THE ENERGY TRANSITION
Remember when President Biden campaigned on ending new oil and gas drilling on federal lands? U.S. approvals for new drilling are on pace this year to reach their highest level since George W. Bush was president, the Associated Press’ Matthew Brown reveals in this stunning report. Here in California, Gov. Gavin Newsom’s oil regulators gave hope to keep-it-in-the-ground advocates by rejecting 21 new drilling permits.
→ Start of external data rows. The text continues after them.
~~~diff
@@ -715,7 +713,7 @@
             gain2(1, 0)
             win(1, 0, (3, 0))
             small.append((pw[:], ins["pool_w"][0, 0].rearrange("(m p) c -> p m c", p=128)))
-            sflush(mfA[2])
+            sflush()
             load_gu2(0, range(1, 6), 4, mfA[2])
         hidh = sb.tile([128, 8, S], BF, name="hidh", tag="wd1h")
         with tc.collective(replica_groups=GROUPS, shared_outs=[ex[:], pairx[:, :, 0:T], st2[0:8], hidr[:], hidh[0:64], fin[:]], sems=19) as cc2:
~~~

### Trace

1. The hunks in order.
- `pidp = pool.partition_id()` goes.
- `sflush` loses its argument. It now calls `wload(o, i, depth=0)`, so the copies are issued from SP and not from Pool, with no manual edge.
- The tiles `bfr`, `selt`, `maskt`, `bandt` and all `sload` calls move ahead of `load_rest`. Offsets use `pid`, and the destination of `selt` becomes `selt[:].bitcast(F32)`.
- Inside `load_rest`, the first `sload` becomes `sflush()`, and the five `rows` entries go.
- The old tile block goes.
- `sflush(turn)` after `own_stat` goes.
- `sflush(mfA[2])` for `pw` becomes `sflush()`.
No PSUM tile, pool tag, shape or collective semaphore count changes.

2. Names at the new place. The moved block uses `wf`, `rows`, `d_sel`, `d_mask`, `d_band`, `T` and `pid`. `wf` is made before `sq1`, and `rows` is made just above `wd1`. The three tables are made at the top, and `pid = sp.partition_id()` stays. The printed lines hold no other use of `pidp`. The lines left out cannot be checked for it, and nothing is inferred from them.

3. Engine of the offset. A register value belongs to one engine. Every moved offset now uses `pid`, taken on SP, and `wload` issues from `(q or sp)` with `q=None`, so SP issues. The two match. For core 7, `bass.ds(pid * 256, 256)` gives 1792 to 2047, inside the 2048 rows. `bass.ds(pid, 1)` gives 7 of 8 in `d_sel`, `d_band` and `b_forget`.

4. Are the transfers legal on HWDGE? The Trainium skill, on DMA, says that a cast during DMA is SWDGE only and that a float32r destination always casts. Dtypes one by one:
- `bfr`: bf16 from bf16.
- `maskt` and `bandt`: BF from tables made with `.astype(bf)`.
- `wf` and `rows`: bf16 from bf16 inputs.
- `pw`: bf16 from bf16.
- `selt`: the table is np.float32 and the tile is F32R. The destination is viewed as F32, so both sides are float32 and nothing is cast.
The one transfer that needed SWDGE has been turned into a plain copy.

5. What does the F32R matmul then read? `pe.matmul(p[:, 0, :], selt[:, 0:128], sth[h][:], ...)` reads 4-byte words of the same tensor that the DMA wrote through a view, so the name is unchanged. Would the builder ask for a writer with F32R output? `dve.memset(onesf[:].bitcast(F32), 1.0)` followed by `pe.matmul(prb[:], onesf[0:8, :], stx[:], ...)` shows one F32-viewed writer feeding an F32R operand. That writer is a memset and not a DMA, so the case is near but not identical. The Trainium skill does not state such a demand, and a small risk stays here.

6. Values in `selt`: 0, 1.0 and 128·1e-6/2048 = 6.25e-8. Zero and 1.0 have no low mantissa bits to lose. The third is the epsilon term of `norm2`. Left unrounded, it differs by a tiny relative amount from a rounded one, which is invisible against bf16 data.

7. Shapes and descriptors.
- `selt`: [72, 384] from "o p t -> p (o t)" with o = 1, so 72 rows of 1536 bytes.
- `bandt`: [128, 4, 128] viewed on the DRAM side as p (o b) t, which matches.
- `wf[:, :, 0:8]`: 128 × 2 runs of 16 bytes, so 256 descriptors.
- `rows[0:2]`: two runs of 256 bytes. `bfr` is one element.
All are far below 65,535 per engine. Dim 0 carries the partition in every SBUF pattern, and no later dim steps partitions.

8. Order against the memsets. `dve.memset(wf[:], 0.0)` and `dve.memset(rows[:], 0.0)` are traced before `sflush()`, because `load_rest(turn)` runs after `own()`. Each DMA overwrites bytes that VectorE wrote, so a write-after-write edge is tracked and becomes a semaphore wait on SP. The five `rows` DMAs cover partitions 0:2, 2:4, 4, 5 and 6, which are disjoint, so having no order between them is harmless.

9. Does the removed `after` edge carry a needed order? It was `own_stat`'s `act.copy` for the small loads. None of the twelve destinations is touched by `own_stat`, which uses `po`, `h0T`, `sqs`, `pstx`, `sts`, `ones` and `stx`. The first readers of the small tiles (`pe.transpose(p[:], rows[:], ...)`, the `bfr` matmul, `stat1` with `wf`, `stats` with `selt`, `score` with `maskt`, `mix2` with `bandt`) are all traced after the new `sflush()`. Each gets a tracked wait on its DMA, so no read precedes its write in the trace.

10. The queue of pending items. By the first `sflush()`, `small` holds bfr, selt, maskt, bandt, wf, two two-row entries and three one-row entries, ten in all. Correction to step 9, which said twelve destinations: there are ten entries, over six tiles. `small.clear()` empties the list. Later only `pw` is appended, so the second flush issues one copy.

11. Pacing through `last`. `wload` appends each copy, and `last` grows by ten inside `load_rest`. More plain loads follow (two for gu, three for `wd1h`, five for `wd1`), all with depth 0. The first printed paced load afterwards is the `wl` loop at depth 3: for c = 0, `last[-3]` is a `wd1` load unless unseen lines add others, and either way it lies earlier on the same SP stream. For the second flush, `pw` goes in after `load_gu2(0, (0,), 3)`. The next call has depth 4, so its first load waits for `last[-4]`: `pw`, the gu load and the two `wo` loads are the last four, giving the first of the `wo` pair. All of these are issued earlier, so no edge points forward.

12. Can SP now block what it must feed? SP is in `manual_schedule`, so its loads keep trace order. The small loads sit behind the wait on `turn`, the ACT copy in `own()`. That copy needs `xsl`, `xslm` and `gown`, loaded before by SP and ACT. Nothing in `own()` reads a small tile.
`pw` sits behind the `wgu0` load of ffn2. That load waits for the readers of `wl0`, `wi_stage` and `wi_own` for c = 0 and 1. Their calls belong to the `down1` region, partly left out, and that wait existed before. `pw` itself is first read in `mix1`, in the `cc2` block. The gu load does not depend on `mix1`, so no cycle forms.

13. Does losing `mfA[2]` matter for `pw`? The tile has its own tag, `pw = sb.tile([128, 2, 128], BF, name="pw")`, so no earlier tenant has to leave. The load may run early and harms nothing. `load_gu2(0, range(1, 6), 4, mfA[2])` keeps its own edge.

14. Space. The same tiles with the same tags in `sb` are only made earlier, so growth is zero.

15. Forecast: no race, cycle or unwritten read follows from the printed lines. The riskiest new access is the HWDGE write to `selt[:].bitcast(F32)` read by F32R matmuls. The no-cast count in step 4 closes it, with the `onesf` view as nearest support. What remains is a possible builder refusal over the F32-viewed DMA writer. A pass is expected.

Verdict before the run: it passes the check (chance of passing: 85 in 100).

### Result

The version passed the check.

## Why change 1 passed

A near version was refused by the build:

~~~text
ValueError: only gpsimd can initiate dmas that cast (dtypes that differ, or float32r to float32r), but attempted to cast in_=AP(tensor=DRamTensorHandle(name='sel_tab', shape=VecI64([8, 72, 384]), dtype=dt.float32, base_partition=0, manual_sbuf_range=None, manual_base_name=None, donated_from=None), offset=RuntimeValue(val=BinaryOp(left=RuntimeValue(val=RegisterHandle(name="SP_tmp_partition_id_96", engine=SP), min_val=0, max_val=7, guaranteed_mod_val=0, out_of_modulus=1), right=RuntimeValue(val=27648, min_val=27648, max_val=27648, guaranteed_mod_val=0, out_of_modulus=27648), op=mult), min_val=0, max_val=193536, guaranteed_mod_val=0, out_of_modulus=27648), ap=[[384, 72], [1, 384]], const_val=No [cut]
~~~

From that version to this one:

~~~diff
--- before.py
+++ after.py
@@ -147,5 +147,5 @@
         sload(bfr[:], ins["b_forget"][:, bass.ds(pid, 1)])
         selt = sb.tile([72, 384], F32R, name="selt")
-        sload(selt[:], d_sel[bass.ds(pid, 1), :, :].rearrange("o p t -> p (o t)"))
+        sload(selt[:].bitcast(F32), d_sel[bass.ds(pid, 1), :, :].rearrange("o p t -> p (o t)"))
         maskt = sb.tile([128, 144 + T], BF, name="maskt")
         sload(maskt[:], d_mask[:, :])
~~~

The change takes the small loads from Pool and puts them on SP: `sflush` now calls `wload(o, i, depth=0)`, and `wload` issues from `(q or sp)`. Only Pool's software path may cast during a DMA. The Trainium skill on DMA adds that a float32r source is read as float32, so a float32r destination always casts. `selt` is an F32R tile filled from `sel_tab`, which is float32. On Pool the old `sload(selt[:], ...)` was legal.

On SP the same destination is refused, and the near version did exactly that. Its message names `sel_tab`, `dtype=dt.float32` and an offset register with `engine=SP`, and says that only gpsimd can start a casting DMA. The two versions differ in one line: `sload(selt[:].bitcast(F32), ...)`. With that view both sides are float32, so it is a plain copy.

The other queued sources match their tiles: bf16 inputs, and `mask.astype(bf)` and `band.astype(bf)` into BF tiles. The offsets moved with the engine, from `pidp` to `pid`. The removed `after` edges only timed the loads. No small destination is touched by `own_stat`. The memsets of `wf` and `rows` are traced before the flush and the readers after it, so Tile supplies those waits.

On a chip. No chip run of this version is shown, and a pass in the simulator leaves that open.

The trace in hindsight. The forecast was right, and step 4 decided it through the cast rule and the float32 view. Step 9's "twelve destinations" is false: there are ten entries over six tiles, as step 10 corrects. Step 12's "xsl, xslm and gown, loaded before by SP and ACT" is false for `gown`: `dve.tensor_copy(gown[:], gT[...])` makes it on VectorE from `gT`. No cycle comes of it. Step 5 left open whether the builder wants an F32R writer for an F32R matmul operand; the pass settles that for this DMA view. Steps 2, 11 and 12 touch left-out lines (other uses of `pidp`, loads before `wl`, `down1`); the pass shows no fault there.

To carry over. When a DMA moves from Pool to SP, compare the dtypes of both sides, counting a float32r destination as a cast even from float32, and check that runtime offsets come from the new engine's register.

The debate continues on the quickest way to transition to cleaner energy — go big, or go broad? Sammy Roth has written about the tradeoffs of building big solar farms and transmission lines versus emphasizing rooftop solar and more local power grids. The New York Times has an impressive multimedia look at this national debate, courtesy of Ivan Penn, Clifford Krauss and Tamir Kalifa.
ONE MORE THING
If you need a break from climate doom-scrolling — and believe me, I sure do — spend some time with Liset Garcia. This San Joaquin Valley farmer and fruit-stand operator was the focus of a touching Times story this week by Diana Marcum, with exquisite photos by Brian van der Brug.
Garcia knows that climate change is drying up her water wells, and threatens her crops. But she channels her energy into all that is wondrous about life, including the people she meets and the flowers that still manage to bloom.
“Those poor sunflowers,” Garcia says at one point in the story. “I want to be resilient like them.”